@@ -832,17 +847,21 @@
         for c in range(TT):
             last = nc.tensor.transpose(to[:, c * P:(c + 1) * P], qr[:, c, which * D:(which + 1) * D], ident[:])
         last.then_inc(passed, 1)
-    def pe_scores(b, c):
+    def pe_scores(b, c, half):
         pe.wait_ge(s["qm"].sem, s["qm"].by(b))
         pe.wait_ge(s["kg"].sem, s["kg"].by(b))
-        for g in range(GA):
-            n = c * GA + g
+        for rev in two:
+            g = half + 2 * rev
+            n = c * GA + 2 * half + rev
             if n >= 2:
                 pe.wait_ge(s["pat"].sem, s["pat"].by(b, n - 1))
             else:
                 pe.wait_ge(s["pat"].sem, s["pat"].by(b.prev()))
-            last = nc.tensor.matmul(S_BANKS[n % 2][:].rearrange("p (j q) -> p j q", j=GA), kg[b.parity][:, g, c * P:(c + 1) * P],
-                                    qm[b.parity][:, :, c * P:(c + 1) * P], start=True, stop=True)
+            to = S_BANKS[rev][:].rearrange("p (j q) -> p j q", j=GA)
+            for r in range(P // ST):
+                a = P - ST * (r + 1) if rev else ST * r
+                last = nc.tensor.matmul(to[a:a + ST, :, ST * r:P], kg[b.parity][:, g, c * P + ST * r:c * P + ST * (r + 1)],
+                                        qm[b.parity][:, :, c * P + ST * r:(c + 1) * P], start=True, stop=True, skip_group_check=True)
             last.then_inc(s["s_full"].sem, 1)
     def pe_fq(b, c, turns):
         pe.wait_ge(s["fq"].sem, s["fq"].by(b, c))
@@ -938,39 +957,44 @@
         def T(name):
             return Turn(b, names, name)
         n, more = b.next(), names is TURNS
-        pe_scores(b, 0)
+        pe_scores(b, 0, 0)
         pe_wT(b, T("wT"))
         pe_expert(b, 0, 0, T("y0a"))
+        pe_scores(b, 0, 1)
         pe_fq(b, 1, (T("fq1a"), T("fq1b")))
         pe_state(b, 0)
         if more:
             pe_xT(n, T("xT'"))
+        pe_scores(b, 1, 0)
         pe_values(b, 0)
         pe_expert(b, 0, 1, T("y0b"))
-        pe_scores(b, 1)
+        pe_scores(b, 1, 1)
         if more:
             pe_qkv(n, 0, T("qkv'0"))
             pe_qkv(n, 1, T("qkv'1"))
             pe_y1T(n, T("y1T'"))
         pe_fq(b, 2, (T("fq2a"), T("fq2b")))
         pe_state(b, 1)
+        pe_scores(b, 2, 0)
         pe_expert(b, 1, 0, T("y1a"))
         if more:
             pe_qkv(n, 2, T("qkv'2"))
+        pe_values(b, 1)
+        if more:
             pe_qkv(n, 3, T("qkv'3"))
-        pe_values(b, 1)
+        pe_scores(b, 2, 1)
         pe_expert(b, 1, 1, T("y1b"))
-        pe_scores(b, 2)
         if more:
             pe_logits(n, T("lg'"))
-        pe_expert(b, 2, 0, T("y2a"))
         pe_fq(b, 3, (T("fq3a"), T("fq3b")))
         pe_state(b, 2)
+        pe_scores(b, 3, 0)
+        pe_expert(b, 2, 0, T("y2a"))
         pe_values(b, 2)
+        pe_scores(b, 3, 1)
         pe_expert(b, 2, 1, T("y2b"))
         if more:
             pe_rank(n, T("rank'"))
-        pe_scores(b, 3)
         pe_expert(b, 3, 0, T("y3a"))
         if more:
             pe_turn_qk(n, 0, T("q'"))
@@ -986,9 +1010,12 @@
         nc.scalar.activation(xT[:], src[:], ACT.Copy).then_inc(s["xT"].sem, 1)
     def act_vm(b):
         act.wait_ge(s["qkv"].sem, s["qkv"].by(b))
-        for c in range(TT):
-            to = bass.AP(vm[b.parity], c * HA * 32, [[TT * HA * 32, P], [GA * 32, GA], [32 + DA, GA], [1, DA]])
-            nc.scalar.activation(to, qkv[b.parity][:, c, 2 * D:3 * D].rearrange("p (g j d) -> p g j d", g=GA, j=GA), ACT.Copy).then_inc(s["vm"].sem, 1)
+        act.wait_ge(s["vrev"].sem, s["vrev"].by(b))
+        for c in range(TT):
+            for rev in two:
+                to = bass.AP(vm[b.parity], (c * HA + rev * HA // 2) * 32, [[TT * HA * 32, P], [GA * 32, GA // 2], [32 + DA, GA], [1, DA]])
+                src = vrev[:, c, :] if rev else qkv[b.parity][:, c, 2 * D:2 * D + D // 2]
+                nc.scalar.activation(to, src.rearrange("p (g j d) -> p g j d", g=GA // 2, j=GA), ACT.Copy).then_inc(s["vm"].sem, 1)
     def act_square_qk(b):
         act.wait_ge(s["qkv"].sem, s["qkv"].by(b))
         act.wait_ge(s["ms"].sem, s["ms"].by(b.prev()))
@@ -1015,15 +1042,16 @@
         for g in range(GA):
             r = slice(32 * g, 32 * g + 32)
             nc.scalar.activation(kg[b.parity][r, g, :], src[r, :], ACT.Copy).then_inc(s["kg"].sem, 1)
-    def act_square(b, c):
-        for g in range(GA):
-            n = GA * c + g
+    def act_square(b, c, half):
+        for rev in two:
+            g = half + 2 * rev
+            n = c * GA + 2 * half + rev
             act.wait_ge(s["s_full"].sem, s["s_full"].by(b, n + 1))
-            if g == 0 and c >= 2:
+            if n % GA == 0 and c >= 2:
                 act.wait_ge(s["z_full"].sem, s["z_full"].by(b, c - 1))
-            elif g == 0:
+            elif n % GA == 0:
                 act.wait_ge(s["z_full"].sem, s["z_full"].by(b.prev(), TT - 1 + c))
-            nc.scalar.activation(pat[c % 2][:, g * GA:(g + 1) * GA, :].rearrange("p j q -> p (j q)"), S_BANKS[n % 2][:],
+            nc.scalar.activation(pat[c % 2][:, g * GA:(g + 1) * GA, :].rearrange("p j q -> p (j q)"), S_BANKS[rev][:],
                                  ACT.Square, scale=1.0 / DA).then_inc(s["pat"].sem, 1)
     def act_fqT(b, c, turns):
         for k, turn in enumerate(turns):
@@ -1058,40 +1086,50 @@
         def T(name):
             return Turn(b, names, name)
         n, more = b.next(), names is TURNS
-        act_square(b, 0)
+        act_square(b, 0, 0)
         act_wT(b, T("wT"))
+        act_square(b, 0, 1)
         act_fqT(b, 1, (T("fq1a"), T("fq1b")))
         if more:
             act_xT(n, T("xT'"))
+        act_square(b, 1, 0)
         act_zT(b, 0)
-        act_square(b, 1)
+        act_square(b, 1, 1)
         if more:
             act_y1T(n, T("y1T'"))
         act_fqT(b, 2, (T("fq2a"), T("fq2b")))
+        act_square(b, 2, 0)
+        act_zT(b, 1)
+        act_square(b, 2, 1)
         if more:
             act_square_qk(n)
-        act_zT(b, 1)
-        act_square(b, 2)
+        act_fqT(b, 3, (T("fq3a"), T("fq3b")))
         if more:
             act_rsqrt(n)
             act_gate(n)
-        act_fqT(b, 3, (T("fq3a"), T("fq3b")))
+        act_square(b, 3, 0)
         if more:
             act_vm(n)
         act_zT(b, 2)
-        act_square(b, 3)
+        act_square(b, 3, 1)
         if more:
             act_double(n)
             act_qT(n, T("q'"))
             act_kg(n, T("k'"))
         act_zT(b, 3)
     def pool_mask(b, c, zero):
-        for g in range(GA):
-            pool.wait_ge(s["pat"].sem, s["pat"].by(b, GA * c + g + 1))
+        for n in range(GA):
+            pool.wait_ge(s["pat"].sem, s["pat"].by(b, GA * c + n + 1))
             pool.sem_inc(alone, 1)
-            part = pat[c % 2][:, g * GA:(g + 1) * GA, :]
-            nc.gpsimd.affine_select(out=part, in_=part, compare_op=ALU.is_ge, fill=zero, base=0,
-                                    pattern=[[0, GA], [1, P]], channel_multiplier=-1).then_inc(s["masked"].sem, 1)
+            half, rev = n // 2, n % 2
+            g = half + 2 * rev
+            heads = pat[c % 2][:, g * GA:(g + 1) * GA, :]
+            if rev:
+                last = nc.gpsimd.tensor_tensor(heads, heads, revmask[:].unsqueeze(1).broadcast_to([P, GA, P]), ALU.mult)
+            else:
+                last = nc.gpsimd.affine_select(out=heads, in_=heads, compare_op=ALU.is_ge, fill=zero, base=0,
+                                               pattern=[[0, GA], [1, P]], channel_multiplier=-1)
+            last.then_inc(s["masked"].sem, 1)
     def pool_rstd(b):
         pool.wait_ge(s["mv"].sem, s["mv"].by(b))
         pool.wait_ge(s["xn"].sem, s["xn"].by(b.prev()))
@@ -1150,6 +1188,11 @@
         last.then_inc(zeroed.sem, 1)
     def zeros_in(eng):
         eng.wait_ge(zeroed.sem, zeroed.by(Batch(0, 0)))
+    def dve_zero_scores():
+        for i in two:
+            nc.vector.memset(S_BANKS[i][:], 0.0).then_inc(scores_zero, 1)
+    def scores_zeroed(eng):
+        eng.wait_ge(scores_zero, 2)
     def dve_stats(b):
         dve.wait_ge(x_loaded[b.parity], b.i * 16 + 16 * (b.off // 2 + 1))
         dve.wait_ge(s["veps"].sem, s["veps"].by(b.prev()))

• **What is being asked**
Everything from the line holding "eng.wait_ge(zeroed.sem, zeroed.by(Batch(0, 0)))" through the final line of the material must be given again exactly, and nothing outside that stretch.

• **Solution for this task**
         eng.wait_ge(zeroed.sem, zeroed.by(Batch(0, 0)))
+    def dve_zero_scores():
+        for i in two:
+            nc.vector.memset(S_BANKS[i][:], 0.0).then_inc(scores_zero, 1)
+    def scores_zeroed(eng):
+        eng.wait_ge(scores_zero, 2)
     def dve_stats(b):
         dve.wait_ge(x_loaded[b.parity], b.i * 16 + 16 * (b.off // 2 + 1))
         dve.wait_ge(s["veps"].sem, s["veps"].by(b.prev()))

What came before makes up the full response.